In July 2017 I wrote an article about dark money and crypto.

Three years later, not much has changed, except the numbers have gotten bigger.

“Dark matter roughly makes up 80% of the universe. Or so the physicists say. We know – or think – dark matter exists because the galaxies stick together when there is not enough observable matter to keep them from flying apart.

“But there is no direct evidence of dark matter. All experiments to “prove” dark matter exists have ended in failure.
This brings us to the cryptocurrency universe, which observable evidence points to it being worth $100 billion more than $1 trillion dollars.”

Back then the amount of offshore money in the world – dark money – was estimated to be $20 trillion dollars.

Now it’s estimated to be as much as $36 trillion.
Nobody wants to talk about the impact of “dark money” on the crypto universe, but it’s there. And the influence of dark money is only going to grow.

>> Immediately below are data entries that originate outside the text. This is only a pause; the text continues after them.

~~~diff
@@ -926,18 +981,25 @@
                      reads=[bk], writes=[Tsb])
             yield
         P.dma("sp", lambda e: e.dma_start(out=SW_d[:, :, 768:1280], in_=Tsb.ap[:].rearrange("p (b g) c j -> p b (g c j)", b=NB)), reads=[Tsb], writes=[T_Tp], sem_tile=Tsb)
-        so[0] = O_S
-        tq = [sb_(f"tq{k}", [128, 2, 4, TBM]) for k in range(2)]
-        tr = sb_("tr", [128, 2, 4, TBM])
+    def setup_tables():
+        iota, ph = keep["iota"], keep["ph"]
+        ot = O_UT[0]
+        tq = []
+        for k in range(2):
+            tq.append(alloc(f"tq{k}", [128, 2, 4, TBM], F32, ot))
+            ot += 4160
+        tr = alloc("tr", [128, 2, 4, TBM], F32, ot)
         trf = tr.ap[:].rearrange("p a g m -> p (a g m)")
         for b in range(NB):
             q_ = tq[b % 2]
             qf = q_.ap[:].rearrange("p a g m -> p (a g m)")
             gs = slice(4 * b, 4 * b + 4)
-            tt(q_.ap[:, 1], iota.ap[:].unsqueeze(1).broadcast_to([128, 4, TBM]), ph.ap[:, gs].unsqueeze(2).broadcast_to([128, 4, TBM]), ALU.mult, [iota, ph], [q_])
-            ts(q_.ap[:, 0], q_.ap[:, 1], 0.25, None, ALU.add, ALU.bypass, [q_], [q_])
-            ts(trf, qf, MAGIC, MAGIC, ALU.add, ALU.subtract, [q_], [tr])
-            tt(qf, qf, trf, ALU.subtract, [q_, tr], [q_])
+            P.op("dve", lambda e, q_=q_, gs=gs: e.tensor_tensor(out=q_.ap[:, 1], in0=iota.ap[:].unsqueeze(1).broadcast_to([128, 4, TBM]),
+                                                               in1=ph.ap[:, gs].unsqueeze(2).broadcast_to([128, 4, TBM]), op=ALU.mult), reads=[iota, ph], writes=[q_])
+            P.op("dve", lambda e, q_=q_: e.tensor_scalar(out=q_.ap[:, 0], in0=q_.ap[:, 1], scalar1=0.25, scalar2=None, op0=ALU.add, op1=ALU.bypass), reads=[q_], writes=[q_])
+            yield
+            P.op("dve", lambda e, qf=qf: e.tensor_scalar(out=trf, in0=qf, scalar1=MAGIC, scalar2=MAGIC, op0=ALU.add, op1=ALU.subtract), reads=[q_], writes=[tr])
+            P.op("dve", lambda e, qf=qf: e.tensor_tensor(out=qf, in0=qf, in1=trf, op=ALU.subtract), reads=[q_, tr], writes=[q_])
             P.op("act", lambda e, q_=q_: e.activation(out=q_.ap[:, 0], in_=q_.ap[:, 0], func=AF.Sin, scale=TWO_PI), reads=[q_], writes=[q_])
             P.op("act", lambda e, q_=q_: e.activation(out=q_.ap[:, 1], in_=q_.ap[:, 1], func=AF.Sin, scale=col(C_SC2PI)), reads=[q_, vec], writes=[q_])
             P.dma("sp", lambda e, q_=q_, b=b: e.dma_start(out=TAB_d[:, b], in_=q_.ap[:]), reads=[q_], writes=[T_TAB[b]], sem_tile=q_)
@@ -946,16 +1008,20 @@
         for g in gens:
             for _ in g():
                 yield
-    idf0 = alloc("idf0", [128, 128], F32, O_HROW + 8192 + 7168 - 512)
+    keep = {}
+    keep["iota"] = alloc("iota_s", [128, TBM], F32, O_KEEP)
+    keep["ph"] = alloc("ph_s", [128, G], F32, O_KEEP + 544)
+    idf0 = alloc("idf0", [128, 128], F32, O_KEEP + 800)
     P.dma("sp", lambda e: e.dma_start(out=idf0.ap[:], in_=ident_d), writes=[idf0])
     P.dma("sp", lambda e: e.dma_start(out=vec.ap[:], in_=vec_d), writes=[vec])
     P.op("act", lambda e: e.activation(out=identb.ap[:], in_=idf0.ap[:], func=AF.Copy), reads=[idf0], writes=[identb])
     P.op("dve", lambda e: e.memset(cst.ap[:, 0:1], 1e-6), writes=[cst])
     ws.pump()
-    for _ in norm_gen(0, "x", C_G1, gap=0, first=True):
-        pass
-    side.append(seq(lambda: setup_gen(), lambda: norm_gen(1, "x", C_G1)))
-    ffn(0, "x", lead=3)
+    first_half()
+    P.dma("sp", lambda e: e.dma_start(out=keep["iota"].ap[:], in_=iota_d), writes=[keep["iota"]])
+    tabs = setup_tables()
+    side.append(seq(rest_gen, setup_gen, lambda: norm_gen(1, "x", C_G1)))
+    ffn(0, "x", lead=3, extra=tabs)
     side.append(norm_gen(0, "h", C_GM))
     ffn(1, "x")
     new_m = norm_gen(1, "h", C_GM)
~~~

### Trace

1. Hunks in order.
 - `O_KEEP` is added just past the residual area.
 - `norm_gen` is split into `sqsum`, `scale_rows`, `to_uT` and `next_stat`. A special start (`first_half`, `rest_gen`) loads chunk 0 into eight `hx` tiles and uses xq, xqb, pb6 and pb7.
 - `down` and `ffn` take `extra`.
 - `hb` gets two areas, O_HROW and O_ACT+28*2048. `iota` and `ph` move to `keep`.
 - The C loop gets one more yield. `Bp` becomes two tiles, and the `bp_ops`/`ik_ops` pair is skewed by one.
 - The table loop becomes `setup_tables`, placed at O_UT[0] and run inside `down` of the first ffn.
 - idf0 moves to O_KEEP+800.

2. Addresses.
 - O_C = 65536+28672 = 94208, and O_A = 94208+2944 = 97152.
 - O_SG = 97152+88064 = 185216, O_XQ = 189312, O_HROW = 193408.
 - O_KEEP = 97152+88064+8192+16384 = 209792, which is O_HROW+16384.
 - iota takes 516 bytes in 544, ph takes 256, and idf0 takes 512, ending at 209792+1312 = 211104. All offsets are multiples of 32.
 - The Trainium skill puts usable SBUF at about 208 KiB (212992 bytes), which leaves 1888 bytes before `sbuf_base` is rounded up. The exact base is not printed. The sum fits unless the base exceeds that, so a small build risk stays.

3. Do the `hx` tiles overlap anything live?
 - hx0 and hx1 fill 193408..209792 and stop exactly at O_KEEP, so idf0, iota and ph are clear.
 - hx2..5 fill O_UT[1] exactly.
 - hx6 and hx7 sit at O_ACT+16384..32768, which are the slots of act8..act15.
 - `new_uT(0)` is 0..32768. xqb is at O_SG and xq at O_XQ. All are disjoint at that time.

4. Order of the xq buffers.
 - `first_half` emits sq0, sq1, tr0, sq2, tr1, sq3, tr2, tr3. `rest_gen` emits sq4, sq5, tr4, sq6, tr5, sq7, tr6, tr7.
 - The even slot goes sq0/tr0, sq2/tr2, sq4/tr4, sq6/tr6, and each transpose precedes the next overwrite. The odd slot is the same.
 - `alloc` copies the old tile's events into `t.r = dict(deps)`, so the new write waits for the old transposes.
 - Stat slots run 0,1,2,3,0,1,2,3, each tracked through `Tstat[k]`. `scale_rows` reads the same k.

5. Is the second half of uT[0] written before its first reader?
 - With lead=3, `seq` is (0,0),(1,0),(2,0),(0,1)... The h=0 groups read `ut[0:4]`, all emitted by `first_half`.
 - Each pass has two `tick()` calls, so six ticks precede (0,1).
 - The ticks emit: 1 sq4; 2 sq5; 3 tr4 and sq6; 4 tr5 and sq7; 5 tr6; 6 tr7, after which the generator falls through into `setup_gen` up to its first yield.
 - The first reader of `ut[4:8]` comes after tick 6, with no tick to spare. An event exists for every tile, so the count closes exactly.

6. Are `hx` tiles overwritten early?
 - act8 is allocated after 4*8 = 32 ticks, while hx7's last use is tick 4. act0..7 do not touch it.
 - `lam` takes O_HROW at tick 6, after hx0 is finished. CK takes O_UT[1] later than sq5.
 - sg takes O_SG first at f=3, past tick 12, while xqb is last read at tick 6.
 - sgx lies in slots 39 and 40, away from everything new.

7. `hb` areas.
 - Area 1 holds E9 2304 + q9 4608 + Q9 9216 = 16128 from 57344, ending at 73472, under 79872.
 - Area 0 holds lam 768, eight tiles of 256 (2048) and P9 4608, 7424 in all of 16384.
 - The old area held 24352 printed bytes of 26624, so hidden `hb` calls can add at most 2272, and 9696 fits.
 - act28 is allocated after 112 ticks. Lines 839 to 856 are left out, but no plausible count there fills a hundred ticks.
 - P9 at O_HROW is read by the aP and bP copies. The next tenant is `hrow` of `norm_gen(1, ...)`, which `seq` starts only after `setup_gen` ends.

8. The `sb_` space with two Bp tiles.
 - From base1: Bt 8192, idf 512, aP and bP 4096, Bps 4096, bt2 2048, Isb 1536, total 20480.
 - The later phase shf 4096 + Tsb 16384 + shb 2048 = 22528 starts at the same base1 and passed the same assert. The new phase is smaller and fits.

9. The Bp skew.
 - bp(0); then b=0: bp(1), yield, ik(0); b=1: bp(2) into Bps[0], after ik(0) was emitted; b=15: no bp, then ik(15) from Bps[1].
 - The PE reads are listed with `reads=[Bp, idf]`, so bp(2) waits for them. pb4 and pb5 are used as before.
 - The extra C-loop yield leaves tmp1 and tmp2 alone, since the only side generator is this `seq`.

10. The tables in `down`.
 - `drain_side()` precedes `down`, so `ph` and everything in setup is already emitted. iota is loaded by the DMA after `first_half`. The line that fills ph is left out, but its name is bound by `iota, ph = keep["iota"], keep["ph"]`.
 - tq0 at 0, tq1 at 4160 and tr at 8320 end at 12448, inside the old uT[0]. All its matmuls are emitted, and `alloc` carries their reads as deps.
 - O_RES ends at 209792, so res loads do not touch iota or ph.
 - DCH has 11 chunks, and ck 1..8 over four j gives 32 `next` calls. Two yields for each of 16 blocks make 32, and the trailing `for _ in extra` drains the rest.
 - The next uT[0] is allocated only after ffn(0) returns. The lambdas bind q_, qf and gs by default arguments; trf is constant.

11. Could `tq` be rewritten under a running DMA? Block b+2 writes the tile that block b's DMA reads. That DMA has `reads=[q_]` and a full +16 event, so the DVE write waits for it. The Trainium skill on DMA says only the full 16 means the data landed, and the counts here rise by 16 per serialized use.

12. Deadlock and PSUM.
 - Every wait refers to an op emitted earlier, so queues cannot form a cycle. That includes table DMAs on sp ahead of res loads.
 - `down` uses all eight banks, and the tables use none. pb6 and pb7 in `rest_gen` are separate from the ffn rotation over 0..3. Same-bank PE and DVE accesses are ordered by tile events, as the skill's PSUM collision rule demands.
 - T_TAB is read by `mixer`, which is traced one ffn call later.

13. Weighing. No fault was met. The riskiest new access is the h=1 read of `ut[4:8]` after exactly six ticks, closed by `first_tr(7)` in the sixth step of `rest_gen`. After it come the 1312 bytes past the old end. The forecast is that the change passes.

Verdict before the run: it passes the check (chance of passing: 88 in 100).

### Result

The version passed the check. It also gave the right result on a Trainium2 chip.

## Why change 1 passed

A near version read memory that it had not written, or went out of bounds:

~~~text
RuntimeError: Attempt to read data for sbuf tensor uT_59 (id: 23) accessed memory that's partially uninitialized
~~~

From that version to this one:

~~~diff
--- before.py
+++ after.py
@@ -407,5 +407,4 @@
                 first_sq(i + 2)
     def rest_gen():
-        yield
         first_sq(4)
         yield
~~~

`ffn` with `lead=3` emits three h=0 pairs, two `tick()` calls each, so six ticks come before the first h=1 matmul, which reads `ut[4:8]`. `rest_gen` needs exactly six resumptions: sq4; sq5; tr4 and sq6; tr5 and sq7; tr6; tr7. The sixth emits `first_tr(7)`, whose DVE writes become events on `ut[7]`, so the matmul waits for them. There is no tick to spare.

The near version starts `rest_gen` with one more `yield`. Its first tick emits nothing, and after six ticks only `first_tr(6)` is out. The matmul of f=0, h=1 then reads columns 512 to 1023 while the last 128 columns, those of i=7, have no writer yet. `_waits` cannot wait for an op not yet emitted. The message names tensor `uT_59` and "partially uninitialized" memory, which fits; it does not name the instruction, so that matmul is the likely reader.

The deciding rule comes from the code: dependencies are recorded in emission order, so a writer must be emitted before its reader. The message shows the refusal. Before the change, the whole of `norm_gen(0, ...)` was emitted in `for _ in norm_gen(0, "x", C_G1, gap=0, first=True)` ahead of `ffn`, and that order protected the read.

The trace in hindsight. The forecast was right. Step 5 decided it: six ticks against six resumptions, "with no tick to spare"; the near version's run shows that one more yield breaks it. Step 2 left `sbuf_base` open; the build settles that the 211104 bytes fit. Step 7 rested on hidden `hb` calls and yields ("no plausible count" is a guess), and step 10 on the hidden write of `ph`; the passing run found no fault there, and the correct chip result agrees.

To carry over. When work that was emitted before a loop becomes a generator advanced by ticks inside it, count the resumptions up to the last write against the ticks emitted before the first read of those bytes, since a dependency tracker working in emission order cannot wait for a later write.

Back in 2017, when the total market cap of crypto was only $100 billion, the asset class was literally not big enough nor liquid enough to absorb inflows from the super-rich offshore money. But now it is.

And now dark money doesn’t even have to take chance on the price of Ethereum and Bitcoin oscillating up and down.  

The market cap of US-denominated stablecoins is now more than $85 billion USD.

It’s not a question of whether there will be eventually $1 trillion USD of stablecoins issued, it’s a question of when.

And where are the regulators?

Well, I was at a virtual fintech conference two weeks ago, and a representative from a securities commission was presenting.

During the question period, I asked what the commission thought of Ethereum trading pools.
The answer I got, in a nutshell, was that they are looking at it.

I am thinking until the looking stops and the action starts, dark money is going to keep flowing into crypto uninterrupted, and nobody is going to say anything about it.

I’m not even sure what the regulators CAN do about it, if they ever decide to do anything. But that’s another story.

Until then, dark money (like dark matter in our own physical universe), will make up most of the crypto-universe but we will have trouble (or pretend to) finding evidence it exists.